Port du voile : La Cour de cassation insiste sur le règlement intérieur
Dans un arrêt du 14 avril dernier, la Cour de cassation rappelle que seule une clause de neutralité dans le règlement intérieur peut permettre à l’employeur d’empêcher une salariée en contact avec la clientèle de porter un foulard islamique.
En l’espèce, une vendeuse d’une enseigne d’habillement revient de son congé parental…avec un foulard islamique, qu’elle ne portait pas auparavant et qu’elle refuse de retirer désormais. Elle est licenciée et saisit la juridiction prud’homale d’une demande de nullité du licenciement pour discrimination religieuse.
L’employeur s’appuie sur l’image de l’entreprise, son positionnement commercial valorisant la féminité et le contact permanent de la vendeuse avec la clientèle pour justifier le bien-fondé du licenciement.
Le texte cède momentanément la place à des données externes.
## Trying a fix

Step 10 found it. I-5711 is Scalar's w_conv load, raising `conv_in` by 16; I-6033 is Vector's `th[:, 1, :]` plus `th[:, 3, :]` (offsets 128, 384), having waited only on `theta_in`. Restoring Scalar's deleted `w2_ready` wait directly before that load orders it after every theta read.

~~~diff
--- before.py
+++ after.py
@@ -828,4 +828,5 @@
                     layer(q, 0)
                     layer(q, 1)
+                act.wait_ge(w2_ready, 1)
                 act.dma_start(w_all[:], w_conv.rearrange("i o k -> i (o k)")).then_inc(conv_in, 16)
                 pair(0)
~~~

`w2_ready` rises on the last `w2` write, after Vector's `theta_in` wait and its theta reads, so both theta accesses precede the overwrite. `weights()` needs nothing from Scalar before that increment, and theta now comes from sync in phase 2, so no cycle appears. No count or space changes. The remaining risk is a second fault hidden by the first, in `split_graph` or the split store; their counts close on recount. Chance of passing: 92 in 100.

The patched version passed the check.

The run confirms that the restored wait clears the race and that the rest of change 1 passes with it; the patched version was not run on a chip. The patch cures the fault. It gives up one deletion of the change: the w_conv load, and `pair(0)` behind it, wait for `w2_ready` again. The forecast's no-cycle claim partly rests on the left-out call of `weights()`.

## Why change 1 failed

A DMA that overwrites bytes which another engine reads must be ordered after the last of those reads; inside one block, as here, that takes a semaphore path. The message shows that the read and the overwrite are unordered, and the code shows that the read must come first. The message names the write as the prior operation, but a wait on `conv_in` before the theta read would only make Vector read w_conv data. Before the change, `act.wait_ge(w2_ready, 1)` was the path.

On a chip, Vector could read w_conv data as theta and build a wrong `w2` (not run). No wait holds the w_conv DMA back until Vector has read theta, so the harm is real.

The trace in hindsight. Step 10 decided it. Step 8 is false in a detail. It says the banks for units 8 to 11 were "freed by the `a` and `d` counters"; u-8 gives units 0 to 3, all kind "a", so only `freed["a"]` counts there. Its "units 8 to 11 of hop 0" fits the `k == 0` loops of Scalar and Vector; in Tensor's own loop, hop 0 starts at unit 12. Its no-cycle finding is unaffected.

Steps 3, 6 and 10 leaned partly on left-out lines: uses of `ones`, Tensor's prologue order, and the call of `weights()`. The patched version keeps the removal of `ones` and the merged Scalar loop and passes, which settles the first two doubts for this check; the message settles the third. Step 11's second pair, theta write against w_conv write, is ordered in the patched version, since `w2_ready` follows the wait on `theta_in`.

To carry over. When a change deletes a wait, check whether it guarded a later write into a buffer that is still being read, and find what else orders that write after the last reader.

Les faits se répètent, pourtant, le mode d’emploi a été donné en 2017 pour faire respecter une règle de neutralité dans l’entreprise :
1. Doit exister au préalable, une clause de neutralité interdisant le port visible de tout signe politique, philosophique ou religieux sur le lieu de travail dans le règlement intérieur de l’entreprise ou dans une note de service soumise aux mêmes formalités de publication que le règlement intérieur.
2. Cette clause de neutralité générale et indifférenciée ne peut être appliquée qu’aux salariés en contact avec la clientèle.
3. En cas de refus d’un salarié de se conformer à la clause de neutralité : l’employeur doit rechercher, s’il lui est possible de proposer au salarié un poste de travail n’impliquant pas de contact visuel avec les clients, plutôt que de procéder à son licenciement, tout en tenant compte des contraintes inhérentes à l’entreprise et sans que celle-ci ait à subir une charge supplémentaire.
Sans clause de neutralité, l’interdiction faite à une salariée de porter un foulard islamique, caractérise une discrimination directement fondée sur les convictions religieuses, à moins de pouvoir opposer une exigence professionnelle essentielle et déterminante obéissant à un objectif légitime et que cette exigence soit proportionnée (article L.1133-1 du code du travail).
Or, les attentes (présumées) de la clientèle n’entrent pas dans la sphère d’une telle exigence professionnelle.
La Cour de cassation rappelle la notion d’exigence professionnelle définie par la Cour de justice de l’Union Européenne : « une exigence objectivement dictée par la nature ou les conditions d’exercice de l’activité professionnelle en cause. Elle ne saurait, en revanche, couvrir des considérations subjectives, telles que la volonté de l’employeur de tenir compte des souhaits particuliers du client » (CJUE, 14 mars 2017, Micropole Univers, aff. C-188/15).
Les justifications relevant de la sécurité pourront répondre à cette définition. Hormis ce domaine, la clause de neutralité dans le règlement intérieur s’impose si l’entreprise veut garantir une neutralité religieuse vis-à-vis de sa clientèle.